Recientemente me topé con este virus (variante Dorkbot.B, aunque también existen la A y la D; que se transmite generalmente por el puerto USB), luego de utilizar mi HDD externo USB 3.0 en un PC ajeno. Apenas conecté el disco externo a mi notebook, el antivirus ESET Nod 32 lo detectó inmediatamente, aunque no lo podía desinfectar, sólo enviar a cuarentena (algo es algo).

Screenshot detección de Win32/Dorkbot.B y puesta en cuarentena

 En sí es un virus de bajo riesgo, pero bastante molesto, porque cambia los directorios raíz por accesos directos maliciosos (escondiendo tus datos) y se clona en varias partes, incluyendo el MBR...si es que éste alcanza a infectar tu equipo principal. Para mi fortuna, esto no sucedió, pero estaba residente en mi disco externo, implicando que en cualquier otro equipo que lo conectase, se infectaría también.


Buscando una solución al respecto, encontré estas dos formas efectivas de eliminarlo sin tener que formatear la unidad implicada (y, por ende, no perder nuestros valiosos datos), con diferentes niveles de automatización:

1. USBFix: http://www.forospyware.com/t349829.html (completamente explicado y descarga).
2. ElistarA: http://www.zonavirus.com/descargas/descargar-elistara.asp (descarga).

Siguiendo el segundo método, bajamos la aplicación "ElistarA", lo descomprimimos en el escritorio (para mayor visibilidad) y seguimos el siguiente procedimiento: 

1. Iniciar el sistema en modo seguro (presionando F8 mientras arranca el PC y seleccionando modo seguro).
2. Si usan Windows Vista/Windows 7 ejecutar la aplicación con el botón derecho sobre el archivo "ElistarA.exe" y dar clic en "Ejecutar como administrador".
3. Después presionar "aceptar" al aviso, seleccionar primero el disco C:/ y hacer clic en "explorar", una vez que finalice el proceso de búsqueda, seleccionar los otros discos o particiones locales si es que tuvieran.
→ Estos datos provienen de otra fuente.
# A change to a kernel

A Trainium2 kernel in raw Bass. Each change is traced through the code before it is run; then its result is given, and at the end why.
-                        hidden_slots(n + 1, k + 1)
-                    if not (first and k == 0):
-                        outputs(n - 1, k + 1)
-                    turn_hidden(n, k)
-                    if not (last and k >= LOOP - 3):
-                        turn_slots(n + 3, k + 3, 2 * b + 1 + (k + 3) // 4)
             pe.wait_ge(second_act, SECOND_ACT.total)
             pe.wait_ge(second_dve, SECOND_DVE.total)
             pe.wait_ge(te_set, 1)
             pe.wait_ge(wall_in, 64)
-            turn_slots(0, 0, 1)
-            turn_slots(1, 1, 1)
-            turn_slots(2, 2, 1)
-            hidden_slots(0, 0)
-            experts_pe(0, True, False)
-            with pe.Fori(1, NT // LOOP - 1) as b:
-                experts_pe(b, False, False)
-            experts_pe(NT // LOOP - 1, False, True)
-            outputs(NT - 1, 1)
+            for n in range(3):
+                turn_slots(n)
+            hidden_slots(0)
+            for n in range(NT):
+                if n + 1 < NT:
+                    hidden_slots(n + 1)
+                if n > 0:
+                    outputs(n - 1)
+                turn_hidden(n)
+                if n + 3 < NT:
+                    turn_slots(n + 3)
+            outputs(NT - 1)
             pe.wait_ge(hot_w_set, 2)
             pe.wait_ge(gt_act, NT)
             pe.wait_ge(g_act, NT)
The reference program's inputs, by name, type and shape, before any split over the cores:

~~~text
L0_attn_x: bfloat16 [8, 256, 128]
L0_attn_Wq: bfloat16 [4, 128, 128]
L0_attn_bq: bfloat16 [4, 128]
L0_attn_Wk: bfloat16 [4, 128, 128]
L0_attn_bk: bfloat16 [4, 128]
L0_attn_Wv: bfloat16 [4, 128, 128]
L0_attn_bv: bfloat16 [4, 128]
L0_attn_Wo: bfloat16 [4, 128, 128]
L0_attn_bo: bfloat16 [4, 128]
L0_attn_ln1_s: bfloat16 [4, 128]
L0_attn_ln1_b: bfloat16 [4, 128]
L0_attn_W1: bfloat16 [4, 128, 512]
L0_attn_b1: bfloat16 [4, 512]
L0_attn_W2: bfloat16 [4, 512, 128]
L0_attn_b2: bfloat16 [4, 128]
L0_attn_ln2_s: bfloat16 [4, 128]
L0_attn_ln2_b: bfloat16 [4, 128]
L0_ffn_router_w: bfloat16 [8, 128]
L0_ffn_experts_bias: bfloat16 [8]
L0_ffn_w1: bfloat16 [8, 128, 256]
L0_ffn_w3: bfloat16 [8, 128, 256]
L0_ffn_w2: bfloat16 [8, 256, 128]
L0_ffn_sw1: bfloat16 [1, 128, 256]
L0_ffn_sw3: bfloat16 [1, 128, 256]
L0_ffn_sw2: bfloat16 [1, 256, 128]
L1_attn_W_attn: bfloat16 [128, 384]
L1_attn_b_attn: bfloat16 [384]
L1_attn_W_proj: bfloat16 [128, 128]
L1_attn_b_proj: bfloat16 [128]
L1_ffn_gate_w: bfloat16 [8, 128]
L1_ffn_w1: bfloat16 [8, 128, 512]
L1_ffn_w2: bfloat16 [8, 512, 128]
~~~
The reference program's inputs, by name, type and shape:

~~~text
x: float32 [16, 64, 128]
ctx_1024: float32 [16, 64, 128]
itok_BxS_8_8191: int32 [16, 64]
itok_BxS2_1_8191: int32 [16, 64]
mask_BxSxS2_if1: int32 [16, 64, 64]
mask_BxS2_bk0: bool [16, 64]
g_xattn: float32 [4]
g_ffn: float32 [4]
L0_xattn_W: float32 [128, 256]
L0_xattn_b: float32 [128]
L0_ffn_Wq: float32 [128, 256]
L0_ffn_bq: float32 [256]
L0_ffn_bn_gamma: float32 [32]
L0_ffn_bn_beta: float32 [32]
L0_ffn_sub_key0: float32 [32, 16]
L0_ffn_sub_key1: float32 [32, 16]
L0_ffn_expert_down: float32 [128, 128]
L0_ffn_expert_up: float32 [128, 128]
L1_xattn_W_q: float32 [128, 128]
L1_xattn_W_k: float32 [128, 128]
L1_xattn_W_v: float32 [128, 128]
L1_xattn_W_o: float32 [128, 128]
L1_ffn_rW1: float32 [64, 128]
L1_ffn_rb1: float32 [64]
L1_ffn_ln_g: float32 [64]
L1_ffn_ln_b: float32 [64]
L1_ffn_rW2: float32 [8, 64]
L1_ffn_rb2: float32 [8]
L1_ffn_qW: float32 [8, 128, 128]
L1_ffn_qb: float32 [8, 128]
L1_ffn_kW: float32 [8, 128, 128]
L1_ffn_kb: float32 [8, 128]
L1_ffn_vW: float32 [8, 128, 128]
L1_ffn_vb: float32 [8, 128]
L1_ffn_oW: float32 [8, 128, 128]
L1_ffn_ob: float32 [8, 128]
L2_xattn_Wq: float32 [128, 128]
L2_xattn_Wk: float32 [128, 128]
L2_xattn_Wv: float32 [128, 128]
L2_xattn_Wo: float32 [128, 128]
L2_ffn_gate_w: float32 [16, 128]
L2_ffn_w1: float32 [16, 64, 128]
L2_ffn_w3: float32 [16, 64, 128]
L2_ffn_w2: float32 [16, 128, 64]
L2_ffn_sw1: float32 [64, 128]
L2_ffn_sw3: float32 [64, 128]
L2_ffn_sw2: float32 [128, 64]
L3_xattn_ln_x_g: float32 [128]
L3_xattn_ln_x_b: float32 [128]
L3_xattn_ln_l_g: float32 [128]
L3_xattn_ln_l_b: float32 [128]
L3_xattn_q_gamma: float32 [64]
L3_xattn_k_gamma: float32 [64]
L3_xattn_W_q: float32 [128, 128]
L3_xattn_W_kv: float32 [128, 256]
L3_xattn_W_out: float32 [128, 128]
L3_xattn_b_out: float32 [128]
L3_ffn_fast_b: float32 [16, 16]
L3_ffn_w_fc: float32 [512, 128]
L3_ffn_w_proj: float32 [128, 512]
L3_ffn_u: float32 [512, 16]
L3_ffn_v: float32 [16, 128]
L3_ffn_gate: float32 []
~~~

Asimismo, con las unidades de USB o tarjetas de memoria infectadas conectadas al PC.
4. Una vez que encuentre las instancias de Dorkbot.B eliminarlas.
5. Posteriormente, eliminar el residuo del virus abriendo la aplicación WinRar (o similar como WinZip u otros), explorar todas las unidades raíz examinadas previamente (C:/, E:/, F:/ o las que apliquen) y eliminar la carpeta "RECYCLER.BIN".
6. Finalmente, recuperar los atributos de las carpetas que el virus ocultó, ir a: "Inicio" - "Ejecutar..." y escribir "cmd", ejecutar la aplicación con el botón derecho y dar clic en "Ejecutar como administrador". En la consola escribir el siguiente comando: "attrib -s -r -h /s /d :\*.*" (sin las comillas), donde corresponde a la letra de la unidad raíz donde hayamos examinado con "ElistarA" (ejemplo: para una unidad USB en la partición E: attrib -s -r -h /s /d E:\*.*).

 Por si te intriga saber qué significan estos comandos en particular, acá el desglose de cada uno:

• attrib: Para visualizar o modificar atributo (attribute).
• /d: Para poder procesar carpetas (directory).
• /s: Para poder procesar sub-carpetas (subdirectory).
• -r: Quitar atributos de sólo lectura (read).
• -h: Quitar atributos de oculto (hidden).
• -s: Quitar atributos de sistema (system).
• *.*: Para archivos de cualquier nombre y con cualquier extensión.